TASK DIRECTIONS ->
Go through the listing below. Copy each line that has the string "tenths".
*** Block opens ***
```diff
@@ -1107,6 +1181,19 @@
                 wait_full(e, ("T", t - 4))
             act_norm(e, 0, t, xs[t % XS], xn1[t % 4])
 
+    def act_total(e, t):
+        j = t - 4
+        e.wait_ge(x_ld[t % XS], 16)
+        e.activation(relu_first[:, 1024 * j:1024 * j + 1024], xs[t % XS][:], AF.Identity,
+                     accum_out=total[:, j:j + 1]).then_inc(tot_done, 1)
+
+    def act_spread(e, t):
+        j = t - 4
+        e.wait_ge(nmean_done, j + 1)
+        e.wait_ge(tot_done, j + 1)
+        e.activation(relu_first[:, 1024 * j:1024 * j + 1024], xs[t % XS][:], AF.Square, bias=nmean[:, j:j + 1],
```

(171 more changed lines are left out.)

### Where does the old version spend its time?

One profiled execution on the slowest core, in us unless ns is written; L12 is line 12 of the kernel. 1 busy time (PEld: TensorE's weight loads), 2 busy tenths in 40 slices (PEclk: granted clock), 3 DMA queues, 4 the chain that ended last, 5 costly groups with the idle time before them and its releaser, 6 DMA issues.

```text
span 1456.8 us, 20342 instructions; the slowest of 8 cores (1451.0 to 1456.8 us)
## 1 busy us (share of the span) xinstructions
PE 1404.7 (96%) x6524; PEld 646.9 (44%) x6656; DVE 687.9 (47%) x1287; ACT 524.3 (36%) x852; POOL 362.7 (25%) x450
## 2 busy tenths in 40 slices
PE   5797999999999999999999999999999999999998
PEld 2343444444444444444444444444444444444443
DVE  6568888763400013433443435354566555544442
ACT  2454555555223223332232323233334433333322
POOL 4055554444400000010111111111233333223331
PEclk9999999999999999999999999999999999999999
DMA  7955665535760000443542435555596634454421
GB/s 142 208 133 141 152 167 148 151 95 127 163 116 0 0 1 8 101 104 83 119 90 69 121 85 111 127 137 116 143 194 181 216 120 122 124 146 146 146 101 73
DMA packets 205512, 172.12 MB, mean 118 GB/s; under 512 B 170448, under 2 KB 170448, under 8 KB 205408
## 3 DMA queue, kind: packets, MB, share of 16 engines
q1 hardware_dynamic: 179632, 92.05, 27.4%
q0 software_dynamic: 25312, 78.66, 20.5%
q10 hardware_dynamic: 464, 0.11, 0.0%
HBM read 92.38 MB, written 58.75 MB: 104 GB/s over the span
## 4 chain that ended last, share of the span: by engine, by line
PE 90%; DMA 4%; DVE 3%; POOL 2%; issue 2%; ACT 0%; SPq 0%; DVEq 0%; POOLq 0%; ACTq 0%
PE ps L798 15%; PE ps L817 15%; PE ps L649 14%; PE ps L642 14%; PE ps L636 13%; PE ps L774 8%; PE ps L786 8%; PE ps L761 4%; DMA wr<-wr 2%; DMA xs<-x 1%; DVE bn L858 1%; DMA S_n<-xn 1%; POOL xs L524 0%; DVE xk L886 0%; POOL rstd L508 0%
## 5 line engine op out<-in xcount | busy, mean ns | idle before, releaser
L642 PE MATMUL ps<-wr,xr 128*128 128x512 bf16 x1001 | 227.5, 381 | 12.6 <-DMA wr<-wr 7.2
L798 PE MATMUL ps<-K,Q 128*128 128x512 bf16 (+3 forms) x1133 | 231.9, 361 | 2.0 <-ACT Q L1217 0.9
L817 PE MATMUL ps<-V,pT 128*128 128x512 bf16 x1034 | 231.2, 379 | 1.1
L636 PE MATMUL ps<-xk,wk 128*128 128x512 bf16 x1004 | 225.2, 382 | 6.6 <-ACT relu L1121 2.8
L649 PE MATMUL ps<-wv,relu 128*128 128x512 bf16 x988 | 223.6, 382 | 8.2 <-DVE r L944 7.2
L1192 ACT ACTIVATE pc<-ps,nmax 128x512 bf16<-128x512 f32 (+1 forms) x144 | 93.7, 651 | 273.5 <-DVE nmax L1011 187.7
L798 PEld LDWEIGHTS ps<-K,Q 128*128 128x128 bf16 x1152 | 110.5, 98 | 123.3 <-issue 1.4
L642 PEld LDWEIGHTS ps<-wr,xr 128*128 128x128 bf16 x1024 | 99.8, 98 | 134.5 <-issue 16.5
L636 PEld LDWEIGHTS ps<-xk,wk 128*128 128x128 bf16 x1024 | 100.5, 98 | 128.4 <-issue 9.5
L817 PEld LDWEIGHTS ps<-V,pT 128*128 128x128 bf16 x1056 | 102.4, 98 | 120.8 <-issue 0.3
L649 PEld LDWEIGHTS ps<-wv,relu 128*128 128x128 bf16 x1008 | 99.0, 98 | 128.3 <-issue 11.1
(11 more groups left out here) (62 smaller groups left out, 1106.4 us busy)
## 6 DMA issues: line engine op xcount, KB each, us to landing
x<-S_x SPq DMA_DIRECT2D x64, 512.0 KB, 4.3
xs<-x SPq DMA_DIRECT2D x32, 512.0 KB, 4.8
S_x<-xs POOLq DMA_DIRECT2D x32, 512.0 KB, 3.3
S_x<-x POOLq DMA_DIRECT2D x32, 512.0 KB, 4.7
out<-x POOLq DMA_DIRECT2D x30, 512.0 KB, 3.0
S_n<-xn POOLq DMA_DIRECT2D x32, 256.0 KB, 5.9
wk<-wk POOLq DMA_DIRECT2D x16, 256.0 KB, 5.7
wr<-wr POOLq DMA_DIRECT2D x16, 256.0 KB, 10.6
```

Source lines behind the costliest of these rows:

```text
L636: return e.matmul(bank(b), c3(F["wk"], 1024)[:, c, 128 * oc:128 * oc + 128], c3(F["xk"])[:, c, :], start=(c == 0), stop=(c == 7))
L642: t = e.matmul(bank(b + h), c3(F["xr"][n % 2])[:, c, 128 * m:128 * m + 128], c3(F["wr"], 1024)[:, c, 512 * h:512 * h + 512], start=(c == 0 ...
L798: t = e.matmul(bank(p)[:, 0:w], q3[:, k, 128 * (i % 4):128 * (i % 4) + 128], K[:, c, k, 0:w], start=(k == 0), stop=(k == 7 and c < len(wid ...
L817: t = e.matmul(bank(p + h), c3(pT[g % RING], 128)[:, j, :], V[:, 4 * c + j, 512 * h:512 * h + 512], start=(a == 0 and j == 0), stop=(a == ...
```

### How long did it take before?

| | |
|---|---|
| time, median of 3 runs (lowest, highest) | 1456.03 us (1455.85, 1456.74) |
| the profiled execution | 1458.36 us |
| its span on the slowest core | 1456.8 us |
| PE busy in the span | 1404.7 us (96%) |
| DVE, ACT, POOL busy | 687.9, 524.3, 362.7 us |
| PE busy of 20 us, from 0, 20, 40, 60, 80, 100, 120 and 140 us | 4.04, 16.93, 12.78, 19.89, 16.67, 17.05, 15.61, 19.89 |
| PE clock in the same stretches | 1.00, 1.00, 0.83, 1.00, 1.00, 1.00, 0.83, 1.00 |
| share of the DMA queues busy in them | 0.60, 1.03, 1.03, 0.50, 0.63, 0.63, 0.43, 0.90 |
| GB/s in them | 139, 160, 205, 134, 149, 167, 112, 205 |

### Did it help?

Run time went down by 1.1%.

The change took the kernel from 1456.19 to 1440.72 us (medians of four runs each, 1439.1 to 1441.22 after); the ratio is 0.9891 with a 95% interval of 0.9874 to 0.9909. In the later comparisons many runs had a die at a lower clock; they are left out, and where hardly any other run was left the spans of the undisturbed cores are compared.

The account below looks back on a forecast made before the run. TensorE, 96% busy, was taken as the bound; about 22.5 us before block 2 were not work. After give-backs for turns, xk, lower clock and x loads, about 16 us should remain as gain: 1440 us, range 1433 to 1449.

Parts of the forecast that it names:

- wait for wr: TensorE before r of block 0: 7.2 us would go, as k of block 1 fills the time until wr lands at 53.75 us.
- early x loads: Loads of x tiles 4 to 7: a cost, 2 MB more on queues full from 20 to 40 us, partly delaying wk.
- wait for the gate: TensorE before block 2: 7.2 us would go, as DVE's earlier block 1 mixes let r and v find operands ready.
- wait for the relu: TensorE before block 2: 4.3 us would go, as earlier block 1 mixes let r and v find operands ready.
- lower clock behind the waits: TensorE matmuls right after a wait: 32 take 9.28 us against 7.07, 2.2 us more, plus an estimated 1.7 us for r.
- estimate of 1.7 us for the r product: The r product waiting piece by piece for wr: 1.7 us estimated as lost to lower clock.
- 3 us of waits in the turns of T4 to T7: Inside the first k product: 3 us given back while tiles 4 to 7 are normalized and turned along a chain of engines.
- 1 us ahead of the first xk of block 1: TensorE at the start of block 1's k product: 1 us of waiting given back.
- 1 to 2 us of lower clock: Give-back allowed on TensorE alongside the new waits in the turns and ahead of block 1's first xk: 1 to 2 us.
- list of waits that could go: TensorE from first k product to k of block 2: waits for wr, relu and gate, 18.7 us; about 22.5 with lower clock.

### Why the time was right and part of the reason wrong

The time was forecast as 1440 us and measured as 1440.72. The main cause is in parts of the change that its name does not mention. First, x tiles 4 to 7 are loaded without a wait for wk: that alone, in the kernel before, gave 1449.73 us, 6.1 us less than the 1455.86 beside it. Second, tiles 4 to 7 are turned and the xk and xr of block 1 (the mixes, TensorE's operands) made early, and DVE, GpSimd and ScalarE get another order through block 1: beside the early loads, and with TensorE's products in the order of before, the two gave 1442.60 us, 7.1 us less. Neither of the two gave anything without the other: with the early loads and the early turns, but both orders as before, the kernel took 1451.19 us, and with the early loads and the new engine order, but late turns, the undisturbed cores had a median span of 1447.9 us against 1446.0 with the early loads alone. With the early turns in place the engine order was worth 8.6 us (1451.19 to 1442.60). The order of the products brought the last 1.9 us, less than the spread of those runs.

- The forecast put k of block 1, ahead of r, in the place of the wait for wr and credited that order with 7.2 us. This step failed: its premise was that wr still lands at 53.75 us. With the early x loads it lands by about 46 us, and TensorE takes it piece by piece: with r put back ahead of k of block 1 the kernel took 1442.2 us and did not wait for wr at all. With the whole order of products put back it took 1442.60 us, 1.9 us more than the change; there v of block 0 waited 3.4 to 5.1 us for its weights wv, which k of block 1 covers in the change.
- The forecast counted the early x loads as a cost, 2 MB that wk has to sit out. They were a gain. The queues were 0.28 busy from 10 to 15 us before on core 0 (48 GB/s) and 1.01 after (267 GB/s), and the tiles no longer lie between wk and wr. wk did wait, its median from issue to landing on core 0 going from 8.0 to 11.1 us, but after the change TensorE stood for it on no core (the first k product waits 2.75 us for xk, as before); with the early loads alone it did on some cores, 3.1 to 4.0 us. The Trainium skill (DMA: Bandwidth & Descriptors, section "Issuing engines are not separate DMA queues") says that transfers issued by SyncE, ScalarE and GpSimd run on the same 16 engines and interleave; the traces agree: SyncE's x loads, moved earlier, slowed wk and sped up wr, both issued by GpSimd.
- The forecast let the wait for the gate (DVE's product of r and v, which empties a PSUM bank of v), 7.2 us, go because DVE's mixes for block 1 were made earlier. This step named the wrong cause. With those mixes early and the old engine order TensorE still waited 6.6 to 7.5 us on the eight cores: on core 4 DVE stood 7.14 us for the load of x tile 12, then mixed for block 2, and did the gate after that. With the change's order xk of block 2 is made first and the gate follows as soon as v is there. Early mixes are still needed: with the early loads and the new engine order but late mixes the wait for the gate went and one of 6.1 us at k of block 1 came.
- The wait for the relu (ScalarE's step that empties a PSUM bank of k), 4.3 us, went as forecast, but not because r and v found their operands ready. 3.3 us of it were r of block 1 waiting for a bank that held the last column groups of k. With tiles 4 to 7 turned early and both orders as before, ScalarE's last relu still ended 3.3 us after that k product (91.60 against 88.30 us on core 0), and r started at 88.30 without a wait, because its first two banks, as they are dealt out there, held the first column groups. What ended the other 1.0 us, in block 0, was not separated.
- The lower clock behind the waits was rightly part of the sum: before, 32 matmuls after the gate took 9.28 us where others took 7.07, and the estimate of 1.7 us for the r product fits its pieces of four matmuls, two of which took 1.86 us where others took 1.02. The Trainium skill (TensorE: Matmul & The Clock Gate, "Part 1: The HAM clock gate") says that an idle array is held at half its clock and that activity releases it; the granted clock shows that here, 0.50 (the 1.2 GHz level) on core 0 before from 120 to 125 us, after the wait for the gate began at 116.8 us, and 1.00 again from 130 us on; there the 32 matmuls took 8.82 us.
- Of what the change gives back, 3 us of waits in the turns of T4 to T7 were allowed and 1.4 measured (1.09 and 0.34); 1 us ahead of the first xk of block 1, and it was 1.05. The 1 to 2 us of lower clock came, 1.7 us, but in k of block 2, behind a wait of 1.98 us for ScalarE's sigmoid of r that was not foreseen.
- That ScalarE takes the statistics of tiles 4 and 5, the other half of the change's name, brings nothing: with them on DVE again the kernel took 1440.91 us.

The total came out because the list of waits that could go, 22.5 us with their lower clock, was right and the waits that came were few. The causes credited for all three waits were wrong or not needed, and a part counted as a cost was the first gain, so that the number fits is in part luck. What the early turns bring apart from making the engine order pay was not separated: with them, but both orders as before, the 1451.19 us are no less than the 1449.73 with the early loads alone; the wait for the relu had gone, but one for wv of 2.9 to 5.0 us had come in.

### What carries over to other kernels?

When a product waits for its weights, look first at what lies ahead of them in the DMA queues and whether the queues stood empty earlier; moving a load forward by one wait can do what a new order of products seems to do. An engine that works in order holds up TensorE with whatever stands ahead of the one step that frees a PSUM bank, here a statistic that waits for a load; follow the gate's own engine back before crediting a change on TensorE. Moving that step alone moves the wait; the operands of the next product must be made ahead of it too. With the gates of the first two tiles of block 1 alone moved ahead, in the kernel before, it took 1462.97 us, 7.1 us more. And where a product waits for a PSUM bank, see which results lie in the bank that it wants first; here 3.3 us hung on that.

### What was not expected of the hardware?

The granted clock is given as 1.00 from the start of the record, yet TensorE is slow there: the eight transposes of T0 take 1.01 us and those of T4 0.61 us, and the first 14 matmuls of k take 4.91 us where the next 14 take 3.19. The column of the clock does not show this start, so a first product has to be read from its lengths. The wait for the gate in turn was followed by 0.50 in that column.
*** Block closes ***
SOLUTION TO THIS TASK ->
One profiled execution on the slowest core, in us unless ns is written; L12 is line 12 of the kernel. 1 busy time (PEld: TensorE's weight loads), 2 busy tenths in 40 slices (PEclk: granted clock), 3 DMA queues, 4 the chain that ended last, 5 costly groups with the idle time before them and its releaser, 6 DMA issues.
## 2 busy tenths in 40 slices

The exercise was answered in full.